## What the exercise asks
Where does the string "strongest" appear in the listing below? Copy every line where it does.

## Information given
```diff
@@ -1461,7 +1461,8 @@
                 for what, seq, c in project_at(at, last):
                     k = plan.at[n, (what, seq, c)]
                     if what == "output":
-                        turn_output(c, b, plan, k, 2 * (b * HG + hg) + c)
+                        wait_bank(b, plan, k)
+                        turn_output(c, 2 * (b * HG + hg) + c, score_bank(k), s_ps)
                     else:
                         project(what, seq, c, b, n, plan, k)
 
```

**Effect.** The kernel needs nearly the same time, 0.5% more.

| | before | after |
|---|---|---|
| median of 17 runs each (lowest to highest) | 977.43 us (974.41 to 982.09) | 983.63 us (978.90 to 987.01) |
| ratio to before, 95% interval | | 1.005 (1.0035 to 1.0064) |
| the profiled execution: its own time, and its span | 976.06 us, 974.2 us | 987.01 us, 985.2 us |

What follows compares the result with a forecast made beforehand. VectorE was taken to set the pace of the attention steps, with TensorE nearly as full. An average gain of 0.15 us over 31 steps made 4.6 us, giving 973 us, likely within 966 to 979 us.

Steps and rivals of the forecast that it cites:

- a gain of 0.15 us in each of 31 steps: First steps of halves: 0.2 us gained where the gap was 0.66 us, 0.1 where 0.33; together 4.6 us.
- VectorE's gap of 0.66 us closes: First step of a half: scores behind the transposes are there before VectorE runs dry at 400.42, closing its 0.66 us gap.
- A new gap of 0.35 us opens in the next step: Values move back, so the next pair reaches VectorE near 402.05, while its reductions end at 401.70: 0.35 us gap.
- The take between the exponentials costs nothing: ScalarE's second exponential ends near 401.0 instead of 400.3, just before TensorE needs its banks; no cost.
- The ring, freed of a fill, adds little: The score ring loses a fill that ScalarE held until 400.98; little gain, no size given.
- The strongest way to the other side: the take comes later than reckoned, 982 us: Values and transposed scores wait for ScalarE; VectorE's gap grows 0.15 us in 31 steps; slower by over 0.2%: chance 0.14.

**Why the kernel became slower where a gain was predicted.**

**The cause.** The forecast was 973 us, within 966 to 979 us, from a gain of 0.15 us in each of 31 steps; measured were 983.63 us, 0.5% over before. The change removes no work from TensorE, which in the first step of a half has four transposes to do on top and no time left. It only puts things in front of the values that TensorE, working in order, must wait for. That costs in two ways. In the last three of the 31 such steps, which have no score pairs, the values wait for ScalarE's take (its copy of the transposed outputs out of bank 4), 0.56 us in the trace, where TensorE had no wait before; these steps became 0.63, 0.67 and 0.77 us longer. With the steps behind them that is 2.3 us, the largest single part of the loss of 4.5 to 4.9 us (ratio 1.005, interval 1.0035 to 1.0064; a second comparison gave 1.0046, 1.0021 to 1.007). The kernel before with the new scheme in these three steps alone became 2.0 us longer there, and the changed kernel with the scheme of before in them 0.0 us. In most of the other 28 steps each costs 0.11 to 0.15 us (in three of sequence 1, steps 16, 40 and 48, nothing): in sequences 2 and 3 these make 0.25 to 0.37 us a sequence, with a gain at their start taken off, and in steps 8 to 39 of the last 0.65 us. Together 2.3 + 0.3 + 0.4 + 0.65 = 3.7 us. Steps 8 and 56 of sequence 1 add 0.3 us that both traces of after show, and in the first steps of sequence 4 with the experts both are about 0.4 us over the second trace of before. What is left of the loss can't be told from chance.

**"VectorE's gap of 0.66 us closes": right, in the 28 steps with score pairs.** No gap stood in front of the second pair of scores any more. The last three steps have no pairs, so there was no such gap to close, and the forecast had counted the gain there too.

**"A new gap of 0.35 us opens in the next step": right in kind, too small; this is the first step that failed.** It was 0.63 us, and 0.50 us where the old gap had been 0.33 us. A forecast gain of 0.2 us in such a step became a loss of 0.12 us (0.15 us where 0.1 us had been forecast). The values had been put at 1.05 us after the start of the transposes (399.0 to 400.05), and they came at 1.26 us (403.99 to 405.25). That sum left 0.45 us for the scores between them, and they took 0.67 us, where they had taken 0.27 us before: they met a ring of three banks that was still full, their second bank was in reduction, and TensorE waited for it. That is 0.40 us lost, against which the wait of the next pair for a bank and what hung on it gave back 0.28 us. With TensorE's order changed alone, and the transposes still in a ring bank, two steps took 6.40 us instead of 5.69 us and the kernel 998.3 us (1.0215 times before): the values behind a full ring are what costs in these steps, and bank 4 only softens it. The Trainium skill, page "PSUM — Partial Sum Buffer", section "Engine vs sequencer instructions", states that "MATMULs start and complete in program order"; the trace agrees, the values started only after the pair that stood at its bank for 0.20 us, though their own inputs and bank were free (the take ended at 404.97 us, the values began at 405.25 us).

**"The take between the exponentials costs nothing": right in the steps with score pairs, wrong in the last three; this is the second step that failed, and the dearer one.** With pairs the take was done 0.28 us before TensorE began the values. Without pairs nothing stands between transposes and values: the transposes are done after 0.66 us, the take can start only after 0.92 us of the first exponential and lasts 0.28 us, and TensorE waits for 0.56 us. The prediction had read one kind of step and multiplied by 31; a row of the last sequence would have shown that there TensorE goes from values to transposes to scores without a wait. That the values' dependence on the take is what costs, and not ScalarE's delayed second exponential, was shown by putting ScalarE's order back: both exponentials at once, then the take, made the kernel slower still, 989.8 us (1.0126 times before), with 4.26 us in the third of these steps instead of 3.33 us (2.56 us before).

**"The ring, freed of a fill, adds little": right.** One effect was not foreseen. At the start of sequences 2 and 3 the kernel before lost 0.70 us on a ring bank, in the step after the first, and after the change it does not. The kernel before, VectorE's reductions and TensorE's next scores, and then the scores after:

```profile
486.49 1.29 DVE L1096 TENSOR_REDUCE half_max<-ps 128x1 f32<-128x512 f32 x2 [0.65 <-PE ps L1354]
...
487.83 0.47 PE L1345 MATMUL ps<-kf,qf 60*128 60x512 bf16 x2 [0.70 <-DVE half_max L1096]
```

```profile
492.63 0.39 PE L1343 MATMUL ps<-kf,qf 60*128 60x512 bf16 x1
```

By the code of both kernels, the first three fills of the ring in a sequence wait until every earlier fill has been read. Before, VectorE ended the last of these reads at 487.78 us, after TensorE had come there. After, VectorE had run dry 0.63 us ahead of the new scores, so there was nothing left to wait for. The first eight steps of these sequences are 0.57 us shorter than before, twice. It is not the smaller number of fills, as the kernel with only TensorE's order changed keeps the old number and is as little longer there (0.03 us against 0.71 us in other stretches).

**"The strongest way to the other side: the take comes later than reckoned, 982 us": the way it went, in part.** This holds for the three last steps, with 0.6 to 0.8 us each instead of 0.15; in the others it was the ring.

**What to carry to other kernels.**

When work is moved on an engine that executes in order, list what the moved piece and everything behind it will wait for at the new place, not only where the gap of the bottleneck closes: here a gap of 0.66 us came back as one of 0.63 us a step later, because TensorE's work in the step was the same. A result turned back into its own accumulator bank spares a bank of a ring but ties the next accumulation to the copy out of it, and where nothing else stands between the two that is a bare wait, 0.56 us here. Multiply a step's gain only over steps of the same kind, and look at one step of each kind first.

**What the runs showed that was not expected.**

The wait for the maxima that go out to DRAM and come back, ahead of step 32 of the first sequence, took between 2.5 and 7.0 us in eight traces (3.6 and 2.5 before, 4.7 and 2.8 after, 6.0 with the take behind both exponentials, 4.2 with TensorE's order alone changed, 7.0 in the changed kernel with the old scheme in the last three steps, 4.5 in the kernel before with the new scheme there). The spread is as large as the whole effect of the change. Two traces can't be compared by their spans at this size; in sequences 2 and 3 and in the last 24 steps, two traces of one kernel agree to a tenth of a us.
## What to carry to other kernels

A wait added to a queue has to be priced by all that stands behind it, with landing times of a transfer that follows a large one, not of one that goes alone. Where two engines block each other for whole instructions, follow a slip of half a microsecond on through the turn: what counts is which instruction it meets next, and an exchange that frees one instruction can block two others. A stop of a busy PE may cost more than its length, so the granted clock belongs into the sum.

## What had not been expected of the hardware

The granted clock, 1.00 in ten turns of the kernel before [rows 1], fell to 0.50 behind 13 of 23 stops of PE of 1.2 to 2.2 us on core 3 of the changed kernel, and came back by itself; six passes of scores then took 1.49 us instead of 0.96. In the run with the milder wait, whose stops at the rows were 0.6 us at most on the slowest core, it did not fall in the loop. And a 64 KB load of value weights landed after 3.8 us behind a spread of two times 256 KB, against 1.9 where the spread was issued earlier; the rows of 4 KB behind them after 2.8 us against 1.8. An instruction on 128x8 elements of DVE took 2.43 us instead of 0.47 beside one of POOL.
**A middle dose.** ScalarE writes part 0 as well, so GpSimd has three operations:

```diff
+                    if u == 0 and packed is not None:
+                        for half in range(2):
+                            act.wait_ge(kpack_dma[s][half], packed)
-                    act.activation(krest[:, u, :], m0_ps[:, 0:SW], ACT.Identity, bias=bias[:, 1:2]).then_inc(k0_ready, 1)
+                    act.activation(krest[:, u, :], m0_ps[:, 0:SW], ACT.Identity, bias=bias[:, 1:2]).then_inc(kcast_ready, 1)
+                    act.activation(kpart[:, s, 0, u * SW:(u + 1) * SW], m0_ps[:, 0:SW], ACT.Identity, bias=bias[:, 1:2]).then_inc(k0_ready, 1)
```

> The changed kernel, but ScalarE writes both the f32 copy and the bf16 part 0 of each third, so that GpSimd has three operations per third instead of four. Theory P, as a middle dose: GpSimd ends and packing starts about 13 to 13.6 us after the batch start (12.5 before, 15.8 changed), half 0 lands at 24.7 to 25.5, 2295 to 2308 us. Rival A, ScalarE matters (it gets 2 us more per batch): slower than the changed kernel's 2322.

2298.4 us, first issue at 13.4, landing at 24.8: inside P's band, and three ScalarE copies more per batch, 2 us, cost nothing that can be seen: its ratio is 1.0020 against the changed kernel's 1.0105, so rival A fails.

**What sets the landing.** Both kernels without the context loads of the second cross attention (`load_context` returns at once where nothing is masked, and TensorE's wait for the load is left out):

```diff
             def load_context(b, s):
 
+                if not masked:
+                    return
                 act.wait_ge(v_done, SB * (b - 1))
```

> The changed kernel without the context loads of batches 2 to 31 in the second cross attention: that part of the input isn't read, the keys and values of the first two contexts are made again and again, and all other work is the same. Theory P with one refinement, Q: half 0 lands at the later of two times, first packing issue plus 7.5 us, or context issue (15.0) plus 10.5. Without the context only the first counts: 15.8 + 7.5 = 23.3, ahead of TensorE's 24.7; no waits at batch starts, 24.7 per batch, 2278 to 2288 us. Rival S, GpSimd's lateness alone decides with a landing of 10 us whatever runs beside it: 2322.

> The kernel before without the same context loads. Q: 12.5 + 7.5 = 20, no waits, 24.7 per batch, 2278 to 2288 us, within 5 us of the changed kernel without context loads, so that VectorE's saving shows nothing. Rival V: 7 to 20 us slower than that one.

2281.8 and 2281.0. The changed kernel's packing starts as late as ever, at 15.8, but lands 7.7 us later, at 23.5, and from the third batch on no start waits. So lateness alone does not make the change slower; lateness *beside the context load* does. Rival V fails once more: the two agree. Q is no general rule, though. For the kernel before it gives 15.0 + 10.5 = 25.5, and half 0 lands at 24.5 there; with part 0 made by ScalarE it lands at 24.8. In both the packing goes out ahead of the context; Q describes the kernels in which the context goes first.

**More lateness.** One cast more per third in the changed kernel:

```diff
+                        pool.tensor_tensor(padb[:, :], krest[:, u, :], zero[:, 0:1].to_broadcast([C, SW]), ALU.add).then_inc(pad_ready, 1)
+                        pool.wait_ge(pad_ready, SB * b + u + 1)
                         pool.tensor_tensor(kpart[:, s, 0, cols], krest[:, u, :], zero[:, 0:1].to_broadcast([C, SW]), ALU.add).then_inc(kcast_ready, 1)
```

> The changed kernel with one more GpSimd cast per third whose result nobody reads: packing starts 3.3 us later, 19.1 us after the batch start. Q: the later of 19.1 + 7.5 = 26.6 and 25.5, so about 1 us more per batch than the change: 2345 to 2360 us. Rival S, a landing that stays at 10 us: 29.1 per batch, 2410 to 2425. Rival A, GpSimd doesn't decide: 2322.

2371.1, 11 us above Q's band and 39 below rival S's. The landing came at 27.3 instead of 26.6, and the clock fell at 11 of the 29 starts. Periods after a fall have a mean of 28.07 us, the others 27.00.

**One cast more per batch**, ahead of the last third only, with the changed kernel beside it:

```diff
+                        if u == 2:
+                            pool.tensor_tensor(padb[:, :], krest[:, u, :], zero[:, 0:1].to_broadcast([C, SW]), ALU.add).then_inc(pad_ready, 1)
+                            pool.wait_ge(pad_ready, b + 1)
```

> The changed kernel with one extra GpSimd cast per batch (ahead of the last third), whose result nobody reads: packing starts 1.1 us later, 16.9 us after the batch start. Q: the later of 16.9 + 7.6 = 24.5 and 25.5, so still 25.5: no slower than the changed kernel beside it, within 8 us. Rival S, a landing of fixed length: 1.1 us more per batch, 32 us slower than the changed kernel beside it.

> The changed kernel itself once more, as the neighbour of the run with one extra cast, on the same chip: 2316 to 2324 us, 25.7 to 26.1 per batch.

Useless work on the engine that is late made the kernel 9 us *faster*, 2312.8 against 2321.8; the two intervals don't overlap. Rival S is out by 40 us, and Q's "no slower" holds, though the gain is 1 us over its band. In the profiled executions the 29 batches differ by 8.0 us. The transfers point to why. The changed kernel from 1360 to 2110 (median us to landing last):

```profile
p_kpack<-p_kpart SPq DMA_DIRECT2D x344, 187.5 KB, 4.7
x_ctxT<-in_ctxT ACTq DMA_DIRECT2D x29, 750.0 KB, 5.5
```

* * *

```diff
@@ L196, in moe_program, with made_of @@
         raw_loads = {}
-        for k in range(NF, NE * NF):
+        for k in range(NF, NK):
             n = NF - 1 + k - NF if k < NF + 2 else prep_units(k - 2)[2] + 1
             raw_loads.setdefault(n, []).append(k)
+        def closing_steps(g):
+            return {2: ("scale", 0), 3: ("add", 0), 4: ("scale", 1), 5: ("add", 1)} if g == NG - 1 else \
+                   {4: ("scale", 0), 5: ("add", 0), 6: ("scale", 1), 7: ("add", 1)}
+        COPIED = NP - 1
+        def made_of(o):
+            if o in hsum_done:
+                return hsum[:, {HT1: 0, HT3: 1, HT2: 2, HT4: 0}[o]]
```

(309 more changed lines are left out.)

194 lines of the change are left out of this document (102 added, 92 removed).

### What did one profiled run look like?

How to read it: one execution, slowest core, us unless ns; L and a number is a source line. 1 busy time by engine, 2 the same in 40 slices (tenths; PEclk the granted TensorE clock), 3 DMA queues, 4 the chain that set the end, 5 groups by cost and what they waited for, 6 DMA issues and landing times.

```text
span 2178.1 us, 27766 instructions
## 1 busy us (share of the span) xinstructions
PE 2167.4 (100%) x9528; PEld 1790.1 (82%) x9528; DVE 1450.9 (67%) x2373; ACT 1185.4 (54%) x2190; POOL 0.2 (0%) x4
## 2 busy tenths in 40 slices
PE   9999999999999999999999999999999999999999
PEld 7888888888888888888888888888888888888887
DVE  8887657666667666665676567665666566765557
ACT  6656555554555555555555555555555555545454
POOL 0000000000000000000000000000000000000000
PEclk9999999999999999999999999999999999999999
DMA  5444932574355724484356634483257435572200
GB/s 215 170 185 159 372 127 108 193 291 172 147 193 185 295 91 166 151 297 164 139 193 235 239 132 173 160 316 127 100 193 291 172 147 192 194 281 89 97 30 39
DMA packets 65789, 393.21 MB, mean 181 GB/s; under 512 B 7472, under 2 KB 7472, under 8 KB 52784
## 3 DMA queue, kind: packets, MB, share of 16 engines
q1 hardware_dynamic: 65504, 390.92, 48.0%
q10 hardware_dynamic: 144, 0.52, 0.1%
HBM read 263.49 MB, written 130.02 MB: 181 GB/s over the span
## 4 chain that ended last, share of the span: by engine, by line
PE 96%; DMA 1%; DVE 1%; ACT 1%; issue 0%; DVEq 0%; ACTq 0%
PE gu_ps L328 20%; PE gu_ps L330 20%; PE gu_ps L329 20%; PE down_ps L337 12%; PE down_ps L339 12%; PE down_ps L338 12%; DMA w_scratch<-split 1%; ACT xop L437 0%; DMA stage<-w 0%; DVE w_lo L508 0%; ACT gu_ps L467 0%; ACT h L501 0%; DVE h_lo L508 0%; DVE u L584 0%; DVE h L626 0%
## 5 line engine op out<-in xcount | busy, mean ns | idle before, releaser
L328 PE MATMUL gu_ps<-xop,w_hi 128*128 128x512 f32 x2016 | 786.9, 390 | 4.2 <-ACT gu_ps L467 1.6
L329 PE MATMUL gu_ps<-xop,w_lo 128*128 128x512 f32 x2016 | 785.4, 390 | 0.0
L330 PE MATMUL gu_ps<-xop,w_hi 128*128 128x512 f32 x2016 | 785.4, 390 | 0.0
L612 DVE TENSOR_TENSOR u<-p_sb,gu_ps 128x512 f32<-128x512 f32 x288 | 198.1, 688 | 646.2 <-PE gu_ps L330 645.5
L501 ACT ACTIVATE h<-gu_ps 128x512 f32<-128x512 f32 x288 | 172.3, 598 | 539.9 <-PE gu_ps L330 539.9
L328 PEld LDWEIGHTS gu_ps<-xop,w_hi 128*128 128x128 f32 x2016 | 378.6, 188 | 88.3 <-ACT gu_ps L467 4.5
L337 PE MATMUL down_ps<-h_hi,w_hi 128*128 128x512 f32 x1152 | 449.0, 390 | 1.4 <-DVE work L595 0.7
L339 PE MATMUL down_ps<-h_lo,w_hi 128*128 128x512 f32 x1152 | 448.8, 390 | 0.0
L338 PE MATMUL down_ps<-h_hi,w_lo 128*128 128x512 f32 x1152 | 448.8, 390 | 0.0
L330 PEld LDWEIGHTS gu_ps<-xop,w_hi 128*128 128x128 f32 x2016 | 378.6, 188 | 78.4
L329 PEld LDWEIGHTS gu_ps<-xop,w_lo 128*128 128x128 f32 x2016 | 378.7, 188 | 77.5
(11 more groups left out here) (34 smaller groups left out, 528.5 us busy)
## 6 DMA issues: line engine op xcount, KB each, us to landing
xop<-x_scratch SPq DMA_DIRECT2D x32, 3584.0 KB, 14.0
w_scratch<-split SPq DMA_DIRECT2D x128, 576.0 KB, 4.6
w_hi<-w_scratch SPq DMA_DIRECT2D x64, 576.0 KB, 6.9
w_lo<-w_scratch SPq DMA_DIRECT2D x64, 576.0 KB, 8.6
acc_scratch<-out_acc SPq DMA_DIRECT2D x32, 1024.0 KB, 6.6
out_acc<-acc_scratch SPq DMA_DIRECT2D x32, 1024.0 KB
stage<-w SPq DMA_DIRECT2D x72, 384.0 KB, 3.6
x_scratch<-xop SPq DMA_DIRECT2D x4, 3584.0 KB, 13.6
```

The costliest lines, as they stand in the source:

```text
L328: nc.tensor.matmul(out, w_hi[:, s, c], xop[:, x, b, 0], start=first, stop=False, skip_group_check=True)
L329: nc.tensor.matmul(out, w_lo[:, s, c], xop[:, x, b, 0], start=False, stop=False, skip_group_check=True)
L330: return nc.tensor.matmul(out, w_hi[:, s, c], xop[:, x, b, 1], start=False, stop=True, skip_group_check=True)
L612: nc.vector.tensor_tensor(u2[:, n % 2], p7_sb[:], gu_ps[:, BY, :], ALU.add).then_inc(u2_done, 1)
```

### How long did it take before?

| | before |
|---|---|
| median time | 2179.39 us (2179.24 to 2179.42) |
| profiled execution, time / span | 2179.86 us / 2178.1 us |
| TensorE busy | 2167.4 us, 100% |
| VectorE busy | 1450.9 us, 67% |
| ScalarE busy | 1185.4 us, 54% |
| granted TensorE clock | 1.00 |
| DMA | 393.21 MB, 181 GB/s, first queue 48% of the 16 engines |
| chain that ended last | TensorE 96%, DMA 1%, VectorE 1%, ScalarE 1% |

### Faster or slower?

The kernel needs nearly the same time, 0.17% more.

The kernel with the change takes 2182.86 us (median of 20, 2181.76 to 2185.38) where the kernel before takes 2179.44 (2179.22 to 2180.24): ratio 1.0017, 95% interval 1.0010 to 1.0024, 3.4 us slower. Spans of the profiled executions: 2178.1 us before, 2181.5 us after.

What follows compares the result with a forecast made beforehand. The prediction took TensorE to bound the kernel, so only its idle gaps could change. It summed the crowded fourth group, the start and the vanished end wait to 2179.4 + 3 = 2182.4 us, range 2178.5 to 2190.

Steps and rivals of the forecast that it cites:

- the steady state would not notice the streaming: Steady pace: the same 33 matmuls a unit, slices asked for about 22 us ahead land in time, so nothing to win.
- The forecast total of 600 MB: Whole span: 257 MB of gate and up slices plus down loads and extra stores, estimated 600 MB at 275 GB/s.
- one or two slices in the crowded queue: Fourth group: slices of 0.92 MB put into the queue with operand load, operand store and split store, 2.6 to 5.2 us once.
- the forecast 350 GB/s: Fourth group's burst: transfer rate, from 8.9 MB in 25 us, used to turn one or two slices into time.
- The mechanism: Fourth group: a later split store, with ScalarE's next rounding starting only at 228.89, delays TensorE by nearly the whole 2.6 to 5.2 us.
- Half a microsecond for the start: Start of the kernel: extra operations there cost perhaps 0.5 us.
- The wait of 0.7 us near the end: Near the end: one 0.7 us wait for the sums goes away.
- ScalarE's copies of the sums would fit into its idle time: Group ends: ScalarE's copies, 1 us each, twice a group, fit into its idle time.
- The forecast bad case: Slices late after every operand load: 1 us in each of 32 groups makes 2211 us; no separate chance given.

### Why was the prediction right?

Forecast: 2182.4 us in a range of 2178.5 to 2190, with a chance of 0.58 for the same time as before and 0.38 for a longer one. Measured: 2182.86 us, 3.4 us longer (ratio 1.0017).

## Exercise output
- The strongest way to the other side: the take comes later than reckoned, 982 us: Values and transposed scores wait for ScalarE; VectorE's gap grows 0.15 us in 31 steps; slower by over 0.2%: chance 0.14.
**"The strongest way to the other side: the take comes later than reckoned, 982 us": the way it went, in part.** This holds for the three last steps, with 0.6 to 0.8 us each instead of 0.15; in the others it was the ring.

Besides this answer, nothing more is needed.